One of the community’s most enduring (and effective) social activists – a member of the original Whistler Council whose four decades of public service include setting up Whistler’s groundbreaking resident housing policy back in 1990 – Watson still professes a great deal of affection for his mountain home. "You know, some years ago Franz Wilhelmsen gave me a lifetime pass to Whistler-Blackcomb," he says with a barely suppressed grin. "And every time I go up the mountain, I remind myself how lucky I am. In fact, I’m still amazed that this place ever happened. It’s kind of like my own little dream-come-true."
There are few people on this planet who are as intimate with Whistler’s transformation from isolated mountain valley to world-class resort community as Garry Watson is. And there are even fewer who have given so much of their time and energy to making that dream come true.
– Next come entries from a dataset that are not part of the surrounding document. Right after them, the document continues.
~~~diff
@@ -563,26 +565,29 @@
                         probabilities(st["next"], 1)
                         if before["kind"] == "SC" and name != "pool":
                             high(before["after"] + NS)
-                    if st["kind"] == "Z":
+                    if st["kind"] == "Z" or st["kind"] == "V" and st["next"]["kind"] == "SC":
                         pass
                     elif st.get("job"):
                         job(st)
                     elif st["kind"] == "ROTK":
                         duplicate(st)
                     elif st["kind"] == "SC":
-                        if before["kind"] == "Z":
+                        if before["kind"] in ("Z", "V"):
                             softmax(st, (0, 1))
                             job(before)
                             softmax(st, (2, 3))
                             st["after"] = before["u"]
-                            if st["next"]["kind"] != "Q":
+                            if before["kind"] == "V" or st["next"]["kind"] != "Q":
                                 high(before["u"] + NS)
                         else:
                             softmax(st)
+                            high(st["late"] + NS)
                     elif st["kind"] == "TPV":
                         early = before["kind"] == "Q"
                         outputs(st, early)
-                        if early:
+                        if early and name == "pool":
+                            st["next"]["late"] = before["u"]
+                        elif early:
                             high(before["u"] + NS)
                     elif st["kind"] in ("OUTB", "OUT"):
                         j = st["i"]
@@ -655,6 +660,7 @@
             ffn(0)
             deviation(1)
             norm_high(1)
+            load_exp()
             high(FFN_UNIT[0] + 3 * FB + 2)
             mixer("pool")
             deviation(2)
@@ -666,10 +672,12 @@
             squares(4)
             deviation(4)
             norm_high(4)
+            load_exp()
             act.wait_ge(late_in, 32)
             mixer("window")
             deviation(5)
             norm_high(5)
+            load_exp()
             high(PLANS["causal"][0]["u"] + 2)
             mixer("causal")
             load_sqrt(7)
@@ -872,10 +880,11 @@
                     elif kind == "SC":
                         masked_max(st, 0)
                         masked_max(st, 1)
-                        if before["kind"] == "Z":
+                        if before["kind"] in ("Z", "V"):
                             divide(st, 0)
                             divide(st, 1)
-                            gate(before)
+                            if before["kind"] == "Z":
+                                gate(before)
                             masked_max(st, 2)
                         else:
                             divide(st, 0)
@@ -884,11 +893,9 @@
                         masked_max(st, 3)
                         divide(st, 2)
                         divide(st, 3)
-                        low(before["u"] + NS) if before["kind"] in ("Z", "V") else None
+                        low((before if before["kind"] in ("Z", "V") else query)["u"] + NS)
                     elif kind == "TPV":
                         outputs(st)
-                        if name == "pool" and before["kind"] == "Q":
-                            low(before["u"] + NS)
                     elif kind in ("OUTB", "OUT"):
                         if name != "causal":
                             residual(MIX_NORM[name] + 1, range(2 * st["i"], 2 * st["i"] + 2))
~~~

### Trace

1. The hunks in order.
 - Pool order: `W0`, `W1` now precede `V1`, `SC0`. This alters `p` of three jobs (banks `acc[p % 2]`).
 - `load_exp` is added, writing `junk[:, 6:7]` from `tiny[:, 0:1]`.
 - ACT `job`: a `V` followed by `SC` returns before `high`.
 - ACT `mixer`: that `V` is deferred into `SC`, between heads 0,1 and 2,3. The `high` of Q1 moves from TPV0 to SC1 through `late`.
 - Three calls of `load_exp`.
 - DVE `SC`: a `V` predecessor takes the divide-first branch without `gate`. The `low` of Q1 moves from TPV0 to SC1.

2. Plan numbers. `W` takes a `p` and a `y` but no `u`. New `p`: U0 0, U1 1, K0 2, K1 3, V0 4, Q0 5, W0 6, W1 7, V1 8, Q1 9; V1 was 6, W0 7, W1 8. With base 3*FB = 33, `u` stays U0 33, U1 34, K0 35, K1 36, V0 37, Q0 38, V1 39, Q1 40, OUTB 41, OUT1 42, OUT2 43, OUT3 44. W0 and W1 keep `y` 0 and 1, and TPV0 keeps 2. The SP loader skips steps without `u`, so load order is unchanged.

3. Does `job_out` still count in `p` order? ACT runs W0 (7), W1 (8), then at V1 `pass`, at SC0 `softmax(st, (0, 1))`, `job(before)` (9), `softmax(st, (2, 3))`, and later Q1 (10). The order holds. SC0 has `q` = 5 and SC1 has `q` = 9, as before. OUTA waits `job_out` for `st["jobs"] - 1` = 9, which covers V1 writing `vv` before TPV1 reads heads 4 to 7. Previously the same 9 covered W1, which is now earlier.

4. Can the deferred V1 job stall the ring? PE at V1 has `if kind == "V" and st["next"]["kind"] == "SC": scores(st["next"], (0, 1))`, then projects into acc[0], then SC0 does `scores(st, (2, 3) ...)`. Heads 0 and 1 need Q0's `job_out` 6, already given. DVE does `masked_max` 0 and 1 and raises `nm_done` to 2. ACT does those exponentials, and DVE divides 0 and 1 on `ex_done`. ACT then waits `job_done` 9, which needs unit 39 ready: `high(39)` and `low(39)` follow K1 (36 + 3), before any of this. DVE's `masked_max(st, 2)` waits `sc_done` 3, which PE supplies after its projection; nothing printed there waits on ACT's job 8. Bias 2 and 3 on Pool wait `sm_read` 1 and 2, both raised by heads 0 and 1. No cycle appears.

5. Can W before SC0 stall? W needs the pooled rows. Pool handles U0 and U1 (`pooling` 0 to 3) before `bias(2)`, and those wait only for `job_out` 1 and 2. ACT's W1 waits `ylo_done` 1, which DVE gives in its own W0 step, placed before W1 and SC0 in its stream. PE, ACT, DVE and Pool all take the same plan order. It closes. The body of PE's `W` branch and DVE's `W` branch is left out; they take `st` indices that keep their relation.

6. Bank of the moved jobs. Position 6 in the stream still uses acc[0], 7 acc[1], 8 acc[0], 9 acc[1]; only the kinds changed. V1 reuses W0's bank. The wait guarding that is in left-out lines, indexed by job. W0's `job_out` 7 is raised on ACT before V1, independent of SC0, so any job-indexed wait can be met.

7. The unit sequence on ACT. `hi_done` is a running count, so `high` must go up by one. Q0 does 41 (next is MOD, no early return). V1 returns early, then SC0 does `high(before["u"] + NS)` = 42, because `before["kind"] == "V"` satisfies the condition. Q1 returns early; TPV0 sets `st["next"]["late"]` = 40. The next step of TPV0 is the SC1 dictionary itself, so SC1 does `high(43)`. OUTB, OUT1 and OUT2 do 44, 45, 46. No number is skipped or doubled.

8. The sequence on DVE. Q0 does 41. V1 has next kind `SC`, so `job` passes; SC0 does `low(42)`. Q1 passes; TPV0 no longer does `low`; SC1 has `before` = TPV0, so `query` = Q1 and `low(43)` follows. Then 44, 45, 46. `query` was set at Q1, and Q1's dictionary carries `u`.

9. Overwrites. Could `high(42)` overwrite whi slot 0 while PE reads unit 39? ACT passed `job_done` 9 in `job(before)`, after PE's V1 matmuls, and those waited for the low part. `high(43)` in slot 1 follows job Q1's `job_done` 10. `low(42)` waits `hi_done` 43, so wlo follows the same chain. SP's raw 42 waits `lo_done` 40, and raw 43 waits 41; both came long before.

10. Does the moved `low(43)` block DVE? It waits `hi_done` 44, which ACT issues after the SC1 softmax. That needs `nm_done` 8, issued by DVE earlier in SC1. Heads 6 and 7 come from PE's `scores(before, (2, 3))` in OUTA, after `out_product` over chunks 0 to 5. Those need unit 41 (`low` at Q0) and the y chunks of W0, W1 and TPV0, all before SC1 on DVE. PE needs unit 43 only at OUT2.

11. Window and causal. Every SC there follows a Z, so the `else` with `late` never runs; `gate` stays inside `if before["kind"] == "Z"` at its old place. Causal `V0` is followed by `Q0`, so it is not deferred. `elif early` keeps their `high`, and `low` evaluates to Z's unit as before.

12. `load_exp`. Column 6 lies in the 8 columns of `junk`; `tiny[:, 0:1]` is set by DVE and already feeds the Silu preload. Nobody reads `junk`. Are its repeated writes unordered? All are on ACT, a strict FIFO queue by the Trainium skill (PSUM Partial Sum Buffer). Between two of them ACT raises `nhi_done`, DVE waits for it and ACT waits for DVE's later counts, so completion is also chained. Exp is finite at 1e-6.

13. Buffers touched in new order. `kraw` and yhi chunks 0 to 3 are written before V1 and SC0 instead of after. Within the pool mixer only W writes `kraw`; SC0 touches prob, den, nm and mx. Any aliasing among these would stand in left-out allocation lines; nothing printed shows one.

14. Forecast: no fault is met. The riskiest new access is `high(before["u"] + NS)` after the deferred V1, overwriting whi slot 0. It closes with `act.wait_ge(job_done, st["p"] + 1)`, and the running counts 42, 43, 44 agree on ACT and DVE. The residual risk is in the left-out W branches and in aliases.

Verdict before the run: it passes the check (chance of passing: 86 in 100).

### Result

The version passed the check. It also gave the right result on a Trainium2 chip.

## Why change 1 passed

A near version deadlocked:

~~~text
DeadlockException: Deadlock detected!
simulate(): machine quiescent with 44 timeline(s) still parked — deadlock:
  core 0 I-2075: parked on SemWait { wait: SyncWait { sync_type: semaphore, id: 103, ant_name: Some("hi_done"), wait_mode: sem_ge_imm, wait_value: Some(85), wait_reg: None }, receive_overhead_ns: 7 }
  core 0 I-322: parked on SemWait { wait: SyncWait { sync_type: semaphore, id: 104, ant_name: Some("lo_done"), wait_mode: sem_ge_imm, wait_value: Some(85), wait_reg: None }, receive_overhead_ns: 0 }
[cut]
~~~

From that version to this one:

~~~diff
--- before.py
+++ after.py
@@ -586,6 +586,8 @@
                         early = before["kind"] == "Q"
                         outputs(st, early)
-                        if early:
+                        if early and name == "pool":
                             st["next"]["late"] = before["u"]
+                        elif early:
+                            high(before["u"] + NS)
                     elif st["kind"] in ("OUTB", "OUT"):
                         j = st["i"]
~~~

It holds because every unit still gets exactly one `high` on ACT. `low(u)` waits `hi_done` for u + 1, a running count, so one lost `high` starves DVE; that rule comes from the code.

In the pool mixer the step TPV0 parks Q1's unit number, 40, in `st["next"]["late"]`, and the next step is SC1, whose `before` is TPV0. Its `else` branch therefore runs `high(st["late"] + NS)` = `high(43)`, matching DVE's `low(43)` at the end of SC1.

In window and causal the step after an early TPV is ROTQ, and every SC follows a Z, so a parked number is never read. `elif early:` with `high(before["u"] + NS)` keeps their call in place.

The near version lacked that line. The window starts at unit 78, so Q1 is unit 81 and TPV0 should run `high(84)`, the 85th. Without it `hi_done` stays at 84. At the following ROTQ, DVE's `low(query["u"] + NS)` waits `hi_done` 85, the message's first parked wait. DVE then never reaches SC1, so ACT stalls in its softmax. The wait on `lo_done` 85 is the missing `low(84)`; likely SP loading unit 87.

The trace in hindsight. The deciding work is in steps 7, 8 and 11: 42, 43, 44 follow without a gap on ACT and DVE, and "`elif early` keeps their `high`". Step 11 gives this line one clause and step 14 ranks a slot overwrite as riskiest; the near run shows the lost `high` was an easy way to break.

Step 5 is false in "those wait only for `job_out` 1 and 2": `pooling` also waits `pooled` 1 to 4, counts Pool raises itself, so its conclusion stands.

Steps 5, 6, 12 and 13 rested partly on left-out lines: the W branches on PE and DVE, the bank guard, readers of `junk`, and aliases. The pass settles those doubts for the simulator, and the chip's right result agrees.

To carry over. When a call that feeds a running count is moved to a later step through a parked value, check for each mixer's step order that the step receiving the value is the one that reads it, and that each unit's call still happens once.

"The 1968 Olympic bid was in full swing when I joined GODA," he says. "And one of the first priorities was figuring out where to put the Games village. Because I’d done a graduate course in planning law, I volunteered to work on GODA’s community planning committee." And so the die was cast. That committee work was the first step in a marathon of community involvement that saw Watson become Chairman of GODA, then serve as a member of the Alta Lake Ratepayers’ Association and the Advisory Planning Commission for the regional district, before finally being elected to Whistler Council for three terms (from 1975 to 1980). "I took a sabbatical from my firm when I was first elected to council," he explains. "I figured I’d do it for one year, there’d be a new election and I could move on." He laughs. "But I got so caught up in it that I never went back to the firm…"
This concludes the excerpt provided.